Work request - Quote the entries below from the line with "11. The tail" through the line with "cannot be checked.", both ends included, and only those lines.

[Stored data]
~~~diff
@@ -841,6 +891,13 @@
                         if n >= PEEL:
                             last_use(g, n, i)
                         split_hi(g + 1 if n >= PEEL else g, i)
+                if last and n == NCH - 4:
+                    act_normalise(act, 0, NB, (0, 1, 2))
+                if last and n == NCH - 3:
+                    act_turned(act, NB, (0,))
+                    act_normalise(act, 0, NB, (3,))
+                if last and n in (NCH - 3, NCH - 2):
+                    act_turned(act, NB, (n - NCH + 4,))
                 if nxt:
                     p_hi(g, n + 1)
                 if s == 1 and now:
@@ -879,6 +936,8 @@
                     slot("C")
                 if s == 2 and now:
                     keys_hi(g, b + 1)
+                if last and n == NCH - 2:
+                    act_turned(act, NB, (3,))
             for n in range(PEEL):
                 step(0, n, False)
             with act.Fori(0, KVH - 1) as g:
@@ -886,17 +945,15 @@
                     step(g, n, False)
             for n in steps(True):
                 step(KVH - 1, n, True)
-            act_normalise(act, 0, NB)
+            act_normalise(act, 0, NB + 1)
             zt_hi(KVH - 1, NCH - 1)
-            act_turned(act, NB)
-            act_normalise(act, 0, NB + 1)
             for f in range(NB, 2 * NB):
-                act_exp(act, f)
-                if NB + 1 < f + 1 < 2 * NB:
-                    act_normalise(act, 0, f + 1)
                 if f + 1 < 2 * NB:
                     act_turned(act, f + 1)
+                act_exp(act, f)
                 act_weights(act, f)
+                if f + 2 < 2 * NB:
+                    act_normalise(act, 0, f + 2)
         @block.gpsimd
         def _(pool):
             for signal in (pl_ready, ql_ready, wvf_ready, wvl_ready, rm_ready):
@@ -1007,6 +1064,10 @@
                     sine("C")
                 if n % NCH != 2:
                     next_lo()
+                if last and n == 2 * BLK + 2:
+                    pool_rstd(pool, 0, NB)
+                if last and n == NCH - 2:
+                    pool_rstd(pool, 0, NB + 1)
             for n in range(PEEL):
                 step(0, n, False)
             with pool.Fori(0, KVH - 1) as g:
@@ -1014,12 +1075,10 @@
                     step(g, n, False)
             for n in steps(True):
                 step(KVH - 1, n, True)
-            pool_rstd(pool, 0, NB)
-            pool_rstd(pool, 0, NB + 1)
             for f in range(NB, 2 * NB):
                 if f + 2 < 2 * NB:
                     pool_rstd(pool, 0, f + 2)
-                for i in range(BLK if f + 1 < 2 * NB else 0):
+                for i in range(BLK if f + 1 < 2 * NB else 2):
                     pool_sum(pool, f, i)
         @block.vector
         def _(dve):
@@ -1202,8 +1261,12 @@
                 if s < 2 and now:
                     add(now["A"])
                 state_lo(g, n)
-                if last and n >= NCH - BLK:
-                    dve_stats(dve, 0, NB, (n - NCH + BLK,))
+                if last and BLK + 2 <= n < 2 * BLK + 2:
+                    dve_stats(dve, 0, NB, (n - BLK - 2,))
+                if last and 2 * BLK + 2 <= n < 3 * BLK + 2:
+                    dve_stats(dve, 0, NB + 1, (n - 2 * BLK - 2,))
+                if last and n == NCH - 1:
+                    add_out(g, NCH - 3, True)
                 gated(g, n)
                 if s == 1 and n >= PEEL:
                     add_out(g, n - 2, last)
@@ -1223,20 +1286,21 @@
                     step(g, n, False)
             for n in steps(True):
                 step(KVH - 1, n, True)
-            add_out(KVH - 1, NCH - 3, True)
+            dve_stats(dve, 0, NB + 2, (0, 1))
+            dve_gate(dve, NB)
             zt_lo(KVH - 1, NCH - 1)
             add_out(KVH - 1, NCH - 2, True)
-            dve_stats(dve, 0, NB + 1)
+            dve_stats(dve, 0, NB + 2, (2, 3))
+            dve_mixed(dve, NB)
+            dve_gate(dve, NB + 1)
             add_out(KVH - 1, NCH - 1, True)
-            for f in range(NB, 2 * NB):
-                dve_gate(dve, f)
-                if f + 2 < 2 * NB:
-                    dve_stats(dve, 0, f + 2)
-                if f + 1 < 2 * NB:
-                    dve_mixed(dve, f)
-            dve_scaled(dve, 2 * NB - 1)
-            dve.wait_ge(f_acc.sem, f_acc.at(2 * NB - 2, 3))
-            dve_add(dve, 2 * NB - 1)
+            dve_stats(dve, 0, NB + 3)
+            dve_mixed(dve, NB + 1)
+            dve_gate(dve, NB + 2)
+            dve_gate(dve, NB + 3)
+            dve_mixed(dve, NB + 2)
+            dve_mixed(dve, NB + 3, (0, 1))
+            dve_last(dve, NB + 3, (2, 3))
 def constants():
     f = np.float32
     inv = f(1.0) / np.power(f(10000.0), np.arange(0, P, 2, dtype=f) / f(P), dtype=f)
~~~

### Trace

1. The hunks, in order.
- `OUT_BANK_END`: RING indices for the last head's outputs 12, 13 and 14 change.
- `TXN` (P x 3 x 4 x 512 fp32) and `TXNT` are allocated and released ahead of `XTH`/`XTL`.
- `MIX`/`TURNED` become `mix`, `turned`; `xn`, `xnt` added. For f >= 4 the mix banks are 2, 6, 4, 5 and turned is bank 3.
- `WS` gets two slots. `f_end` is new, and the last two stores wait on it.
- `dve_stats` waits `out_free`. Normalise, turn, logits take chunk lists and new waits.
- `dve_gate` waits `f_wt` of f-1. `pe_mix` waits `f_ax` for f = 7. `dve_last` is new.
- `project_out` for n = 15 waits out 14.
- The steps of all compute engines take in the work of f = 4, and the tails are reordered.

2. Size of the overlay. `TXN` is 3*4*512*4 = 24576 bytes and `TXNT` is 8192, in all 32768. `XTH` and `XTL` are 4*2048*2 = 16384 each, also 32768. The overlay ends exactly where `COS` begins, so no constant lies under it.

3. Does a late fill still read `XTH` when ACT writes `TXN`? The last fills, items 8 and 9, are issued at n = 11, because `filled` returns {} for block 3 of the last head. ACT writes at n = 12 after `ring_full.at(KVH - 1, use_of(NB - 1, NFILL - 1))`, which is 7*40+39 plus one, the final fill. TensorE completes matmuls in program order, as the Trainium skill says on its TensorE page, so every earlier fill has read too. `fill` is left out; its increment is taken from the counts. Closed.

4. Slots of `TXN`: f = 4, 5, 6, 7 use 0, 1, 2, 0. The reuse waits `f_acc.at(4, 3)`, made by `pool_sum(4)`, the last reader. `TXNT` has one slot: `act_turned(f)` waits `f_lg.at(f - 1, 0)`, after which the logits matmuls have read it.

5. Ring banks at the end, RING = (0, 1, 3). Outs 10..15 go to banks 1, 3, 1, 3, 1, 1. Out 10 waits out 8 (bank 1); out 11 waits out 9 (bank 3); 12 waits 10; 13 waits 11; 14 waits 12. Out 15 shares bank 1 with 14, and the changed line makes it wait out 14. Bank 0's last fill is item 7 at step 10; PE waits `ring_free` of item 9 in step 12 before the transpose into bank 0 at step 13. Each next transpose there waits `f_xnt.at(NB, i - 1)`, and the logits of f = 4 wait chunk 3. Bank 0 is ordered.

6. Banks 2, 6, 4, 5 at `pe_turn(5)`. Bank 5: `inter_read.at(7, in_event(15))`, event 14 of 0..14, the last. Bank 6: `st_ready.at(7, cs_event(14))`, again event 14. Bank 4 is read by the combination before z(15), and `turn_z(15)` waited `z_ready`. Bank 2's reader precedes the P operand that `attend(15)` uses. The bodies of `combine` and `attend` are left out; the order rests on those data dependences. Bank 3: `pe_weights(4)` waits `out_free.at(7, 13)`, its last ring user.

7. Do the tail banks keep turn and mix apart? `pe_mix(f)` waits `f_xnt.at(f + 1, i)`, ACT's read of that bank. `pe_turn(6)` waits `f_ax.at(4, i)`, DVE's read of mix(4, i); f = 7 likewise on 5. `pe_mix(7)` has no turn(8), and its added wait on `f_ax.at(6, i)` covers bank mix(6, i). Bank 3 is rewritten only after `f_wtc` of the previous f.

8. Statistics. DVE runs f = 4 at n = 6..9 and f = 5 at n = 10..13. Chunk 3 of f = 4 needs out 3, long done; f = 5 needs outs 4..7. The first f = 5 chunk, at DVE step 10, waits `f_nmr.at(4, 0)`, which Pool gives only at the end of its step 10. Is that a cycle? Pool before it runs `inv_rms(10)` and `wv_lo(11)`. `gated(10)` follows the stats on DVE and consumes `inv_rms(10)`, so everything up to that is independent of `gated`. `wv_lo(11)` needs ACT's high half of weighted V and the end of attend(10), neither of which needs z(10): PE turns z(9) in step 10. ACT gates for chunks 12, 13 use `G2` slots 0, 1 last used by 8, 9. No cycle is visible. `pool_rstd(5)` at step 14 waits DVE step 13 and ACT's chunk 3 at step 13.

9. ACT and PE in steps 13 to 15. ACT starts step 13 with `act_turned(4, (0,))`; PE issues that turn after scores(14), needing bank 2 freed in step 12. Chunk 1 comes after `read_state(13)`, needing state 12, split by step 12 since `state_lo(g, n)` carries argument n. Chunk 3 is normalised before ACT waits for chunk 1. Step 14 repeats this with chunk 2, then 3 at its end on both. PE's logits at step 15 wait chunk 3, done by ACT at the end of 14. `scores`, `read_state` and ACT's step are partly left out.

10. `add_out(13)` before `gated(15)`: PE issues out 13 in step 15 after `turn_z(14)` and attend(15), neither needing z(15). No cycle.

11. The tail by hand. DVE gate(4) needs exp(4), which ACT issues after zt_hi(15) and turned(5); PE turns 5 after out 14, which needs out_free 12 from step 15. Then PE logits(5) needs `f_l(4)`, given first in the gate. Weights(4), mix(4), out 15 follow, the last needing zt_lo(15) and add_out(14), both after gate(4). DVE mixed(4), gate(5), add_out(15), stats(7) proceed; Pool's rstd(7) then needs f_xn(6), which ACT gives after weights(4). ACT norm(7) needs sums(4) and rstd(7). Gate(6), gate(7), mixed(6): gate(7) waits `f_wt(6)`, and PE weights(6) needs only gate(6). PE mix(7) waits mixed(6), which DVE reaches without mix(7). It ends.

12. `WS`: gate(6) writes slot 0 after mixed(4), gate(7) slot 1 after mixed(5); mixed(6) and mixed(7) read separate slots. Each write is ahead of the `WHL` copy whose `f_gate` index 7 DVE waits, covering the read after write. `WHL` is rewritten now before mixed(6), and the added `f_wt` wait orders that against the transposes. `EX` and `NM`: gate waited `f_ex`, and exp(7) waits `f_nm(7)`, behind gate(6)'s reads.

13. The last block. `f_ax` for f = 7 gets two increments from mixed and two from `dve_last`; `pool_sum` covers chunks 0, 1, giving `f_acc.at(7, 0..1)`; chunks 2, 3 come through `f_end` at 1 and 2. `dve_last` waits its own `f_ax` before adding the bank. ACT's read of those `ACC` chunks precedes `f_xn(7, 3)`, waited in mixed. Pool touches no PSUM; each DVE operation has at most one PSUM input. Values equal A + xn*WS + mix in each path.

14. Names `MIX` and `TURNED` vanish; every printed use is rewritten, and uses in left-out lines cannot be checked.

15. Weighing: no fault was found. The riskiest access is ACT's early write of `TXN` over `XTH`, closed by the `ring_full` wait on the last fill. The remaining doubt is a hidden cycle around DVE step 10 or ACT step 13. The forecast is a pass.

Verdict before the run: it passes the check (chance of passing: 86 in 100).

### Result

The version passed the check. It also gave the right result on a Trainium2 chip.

Response box -
11. The tail by hand. DVE gate(4) needs exp(4), which ACT issues after zt_hi(15) and turned(5); PE turns 5 after out 14, which needs out_free 12 from step 15. Then PE logits(5) needs `f_l(4)`, given first in the gate. Weights(4), mix(4), out 15 follow, the last needing zt_lo(15) and add_out(14), both after gate(4). DVE mixed(4), gate(5), add_out(15), stats(7) proceed; Pool's rstd(7) then needs f_xn(6), which ACT gives after weights(4). ACT norm(7) needs sums(4) and rstd(7). Gate(6), gate(7), mixed(6): gate(7) waits `f_wt(6)`, and PE weights(6) needs only gate(6). PE mix(7) waits mixed(6), which DVE reaches without mix(7). It ends.

12. `WS`: gate(6) writes slot 0 after mixed(4), gate(7) slot 1 after mixed(5); mixed(6) and mixed(7) read separate slots. Each write is ahead of the `WHL` copy whose `f_gate` index 7 DVE waits, covering the read after write. `WHL` is rewritten now before mixed(6), and the added `f_wt` wait orders that against the transposes. `EX` and `NM`: gate waited `f_ex`, and exp(7) waits `f_nm(7)`, behind gate(6)'s reads.

13. The last block. `f_ax` for f = 7 gets two increments from mixed and two from `dve_last`; `pool_sum` covers chunks 0, 1, giving `f_acc.at(7, 0..1)`; chunks 2, 3 come through `f_end` at 1 and 2. `dve_last` waits its own `f_ax` before adding the bank. ACT's read of those `ACC` chunks precedes `f_xn(7, 3)`, waited in mixed. Pool touches no PSUM; each DVE operation has at most one PSUM input. Values equal A + xn*WS + mix in each path.

14. Names `MIX` and `TURNED` vanish; every printed use is rewritten, and uses in left-out lines cannot be checked.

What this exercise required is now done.